How Serbia Became Blanketed In Chinese-Made Surveillance Cameras

OSECINA, Serbia -- Only 2,700 people live in central Osecina, a small town in western Serbia whose downtown consists of two simple intersections.
But over the last five years it -- along with the broader town of some 10,000 residents that administers it -- has become covered in Chinese-made surveillance cameras.
Like elsewhere in Serbian cities, towns, and villages, the cameras have been purchased and installed by municipal governments in the name of safety and security, with officials saying their presence will lower traffic violations, reduce crime, and make it easier for police to catch criminals.
But the scale and density of the spread of the surveillance system -- in Osecina, for example, there is one camera for every 100 inhabitants -- along with the legal question of deploying facial-recognition technology, a nontransparent procurement process, and limited information from Serbian authorities about how the systems are regulated, raises serious concerns about what the quiet expansion of cameras across the country means for Serbia's future.

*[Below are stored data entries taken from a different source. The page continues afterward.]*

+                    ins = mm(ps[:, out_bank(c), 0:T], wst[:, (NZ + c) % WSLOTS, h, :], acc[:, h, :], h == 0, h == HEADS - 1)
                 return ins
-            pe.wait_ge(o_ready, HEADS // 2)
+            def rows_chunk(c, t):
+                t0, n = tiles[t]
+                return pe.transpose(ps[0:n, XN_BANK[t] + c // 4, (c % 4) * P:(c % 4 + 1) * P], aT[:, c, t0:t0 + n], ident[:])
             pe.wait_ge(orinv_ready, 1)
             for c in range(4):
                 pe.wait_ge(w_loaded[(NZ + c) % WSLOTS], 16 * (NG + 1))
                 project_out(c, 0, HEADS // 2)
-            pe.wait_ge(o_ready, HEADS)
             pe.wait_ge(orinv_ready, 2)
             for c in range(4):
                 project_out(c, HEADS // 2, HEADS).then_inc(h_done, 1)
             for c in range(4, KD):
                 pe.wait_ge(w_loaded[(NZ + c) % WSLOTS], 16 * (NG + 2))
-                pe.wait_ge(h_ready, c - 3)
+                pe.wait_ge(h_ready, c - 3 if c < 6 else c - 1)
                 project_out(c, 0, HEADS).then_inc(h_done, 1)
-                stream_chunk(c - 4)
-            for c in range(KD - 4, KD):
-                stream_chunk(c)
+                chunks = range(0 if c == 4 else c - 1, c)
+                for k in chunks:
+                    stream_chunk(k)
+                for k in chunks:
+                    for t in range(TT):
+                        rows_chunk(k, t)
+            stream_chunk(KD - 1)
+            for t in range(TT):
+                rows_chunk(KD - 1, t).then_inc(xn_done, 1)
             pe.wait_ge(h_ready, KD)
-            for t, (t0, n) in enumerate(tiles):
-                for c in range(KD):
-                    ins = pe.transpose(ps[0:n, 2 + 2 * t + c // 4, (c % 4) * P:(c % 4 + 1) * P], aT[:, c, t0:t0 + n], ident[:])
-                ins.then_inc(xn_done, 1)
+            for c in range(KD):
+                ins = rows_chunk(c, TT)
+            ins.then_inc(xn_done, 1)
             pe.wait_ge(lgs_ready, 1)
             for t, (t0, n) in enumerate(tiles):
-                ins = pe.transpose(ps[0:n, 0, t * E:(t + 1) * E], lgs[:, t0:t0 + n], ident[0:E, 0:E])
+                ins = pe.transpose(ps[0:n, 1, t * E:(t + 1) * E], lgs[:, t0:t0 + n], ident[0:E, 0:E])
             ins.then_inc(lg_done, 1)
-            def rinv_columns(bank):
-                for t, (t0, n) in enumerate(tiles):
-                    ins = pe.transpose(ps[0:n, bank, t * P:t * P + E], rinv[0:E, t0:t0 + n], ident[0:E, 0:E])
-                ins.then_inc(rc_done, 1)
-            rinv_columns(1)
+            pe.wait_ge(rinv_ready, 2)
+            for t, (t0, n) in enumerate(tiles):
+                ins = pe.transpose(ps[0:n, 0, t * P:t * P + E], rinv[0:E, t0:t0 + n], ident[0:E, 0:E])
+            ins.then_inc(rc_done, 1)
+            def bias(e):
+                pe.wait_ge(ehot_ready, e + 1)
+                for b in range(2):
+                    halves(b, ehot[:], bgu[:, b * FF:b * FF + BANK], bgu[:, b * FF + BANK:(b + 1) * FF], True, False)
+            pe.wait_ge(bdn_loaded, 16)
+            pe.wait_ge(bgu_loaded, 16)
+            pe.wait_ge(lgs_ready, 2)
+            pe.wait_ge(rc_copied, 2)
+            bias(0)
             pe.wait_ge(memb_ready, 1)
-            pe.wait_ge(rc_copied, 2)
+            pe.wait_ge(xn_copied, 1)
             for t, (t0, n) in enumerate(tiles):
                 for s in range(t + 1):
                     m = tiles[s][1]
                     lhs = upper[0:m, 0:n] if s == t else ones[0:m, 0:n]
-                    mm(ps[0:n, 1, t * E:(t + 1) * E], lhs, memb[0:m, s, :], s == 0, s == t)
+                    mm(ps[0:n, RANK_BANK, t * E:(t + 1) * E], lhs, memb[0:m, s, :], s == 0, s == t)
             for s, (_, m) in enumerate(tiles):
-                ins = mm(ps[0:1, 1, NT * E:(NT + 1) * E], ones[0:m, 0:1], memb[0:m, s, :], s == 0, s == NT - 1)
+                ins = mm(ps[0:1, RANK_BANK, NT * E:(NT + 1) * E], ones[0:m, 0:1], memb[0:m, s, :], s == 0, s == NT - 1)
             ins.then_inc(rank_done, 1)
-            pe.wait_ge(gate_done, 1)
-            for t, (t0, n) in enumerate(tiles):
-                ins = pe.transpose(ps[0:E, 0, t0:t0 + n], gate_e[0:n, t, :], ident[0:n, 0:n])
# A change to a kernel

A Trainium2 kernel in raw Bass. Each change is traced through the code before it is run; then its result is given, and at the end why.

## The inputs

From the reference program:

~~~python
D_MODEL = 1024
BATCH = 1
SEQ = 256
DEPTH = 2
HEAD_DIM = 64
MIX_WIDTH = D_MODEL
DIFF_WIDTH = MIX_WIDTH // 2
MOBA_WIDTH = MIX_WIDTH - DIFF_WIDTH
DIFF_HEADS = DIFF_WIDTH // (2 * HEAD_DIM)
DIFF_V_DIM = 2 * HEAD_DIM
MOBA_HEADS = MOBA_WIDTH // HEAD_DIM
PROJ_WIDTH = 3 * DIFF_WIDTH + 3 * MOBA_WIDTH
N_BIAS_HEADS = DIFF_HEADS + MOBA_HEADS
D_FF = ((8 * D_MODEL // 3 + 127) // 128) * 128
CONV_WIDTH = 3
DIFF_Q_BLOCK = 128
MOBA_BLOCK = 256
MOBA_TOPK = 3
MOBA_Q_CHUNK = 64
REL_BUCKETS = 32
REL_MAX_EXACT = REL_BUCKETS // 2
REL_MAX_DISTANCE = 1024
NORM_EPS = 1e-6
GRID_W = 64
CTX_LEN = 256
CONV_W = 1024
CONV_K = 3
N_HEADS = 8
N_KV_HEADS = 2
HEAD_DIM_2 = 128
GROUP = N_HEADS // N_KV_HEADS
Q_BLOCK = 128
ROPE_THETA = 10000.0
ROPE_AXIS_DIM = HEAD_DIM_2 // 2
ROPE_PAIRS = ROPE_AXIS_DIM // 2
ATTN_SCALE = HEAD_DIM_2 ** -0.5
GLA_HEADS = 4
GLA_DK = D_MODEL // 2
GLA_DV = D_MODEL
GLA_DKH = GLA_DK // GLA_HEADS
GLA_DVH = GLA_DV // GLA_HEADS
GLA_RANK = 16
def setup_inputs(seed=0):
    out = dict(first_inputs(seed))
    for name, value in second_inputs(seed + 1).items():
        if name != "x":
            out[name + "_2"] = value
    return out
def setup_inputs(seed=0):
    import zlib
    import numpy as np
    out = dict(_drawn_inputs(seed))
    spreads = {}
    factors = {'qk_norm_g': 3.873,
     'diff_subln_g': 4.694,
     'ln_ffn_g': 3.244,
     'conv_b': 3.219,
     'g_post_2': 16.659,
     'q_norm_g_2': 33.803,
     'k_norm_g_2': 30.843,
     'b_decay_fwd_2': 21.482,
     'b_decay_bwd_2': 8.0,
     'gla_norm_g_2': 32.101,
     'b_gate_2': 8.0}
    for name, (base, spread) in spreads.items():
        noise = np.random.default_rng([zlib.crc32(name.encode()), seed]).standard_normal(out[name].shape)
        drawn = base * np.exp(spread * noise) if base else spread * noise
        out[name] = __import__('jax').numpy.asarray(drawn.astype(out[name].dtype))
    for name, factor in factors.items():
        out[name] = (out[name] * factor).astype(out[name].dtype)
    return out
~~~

A monthslong investigation by RFE/RL's Balkan Service dug into the procurement mechanisms for the video-surveillance systems in more than 40 cities and municipalities and found a complicated process behind the cameras' spread that has taken place with little public information or consultation with citizens.
Drawing upon public records, government documents obtained under freedom-of-information requests, expert interviews, and firsthand visits to the municipalities whose streets and public squares have been blanketed with the Chinese-made cameras, RFE/RL found that the expansion has been financed from local budgets -- not Belgrade's central budget under the auspices of the Interior Ministry -- an arrangement that might raise legal obstacles.
RFE/RL also found that 42 local governments surveyed have awarded their contracts exclusively to Macchina Security, a shadowy Serbian company increasingly active on the security goods and services market that has been winning tenders and importing Chinese-made surveillance technology into the country in recent years.
Limited public information is available on where all the cameras purchased have been deployed and how they are being used in Serbia, but documentation obtained by RFE/RL shows that at least 10 municipalities have bought cameras through Macchina Security with facial-recognition capabilities, an issue that has been a political flashpoint in Belgrade for years due to the cameras being deployed before the adoption of legal protections to regulate public-video surveillance and facial-recognition technology.
Nevena Ruzic, an expert on the protection of personal data who previously worked at the office of Serbia's Commissioner for Information of Public Importance and Personal Data Protection, told RFE/RL that the lack of regulation on video surveillance was a major legal issue facing the Balkan country and that the expansion of cameras in municipalities created legal conundrums as local governments have no clear mandate to use surveillance systems.
"Municipalities and cities can establish surveillance on their premises, but public areas for the purpose of preventing crimes or traffic safety are not within their purview," Ruzic said. "This means that [legally] they should not even be able to buy such equipment."
A Look At Macchina Security
It's unclear why Macchina Security has dominated the contracts for distributing Chinese-made surveillance equipment to Serbian towns and cities. In the 42 tenders for various Serbian municipalities viewed by RFE/RL, Macchina Security faced competition in only eight cases.
Macchina Security and the companies that competed against them declined multiple requests by RFE/RL for comment about the tender process.
According to the documentation obtained by RFE/RL, the Serbian government has approved 15 different types of cameras from various manufacturers from Poland, Australia, the United States, Italy, Slovakia, Hungary, and even a local Serbian company. Yet, the Chinese firm Dahua appears to have been chosen above the other options.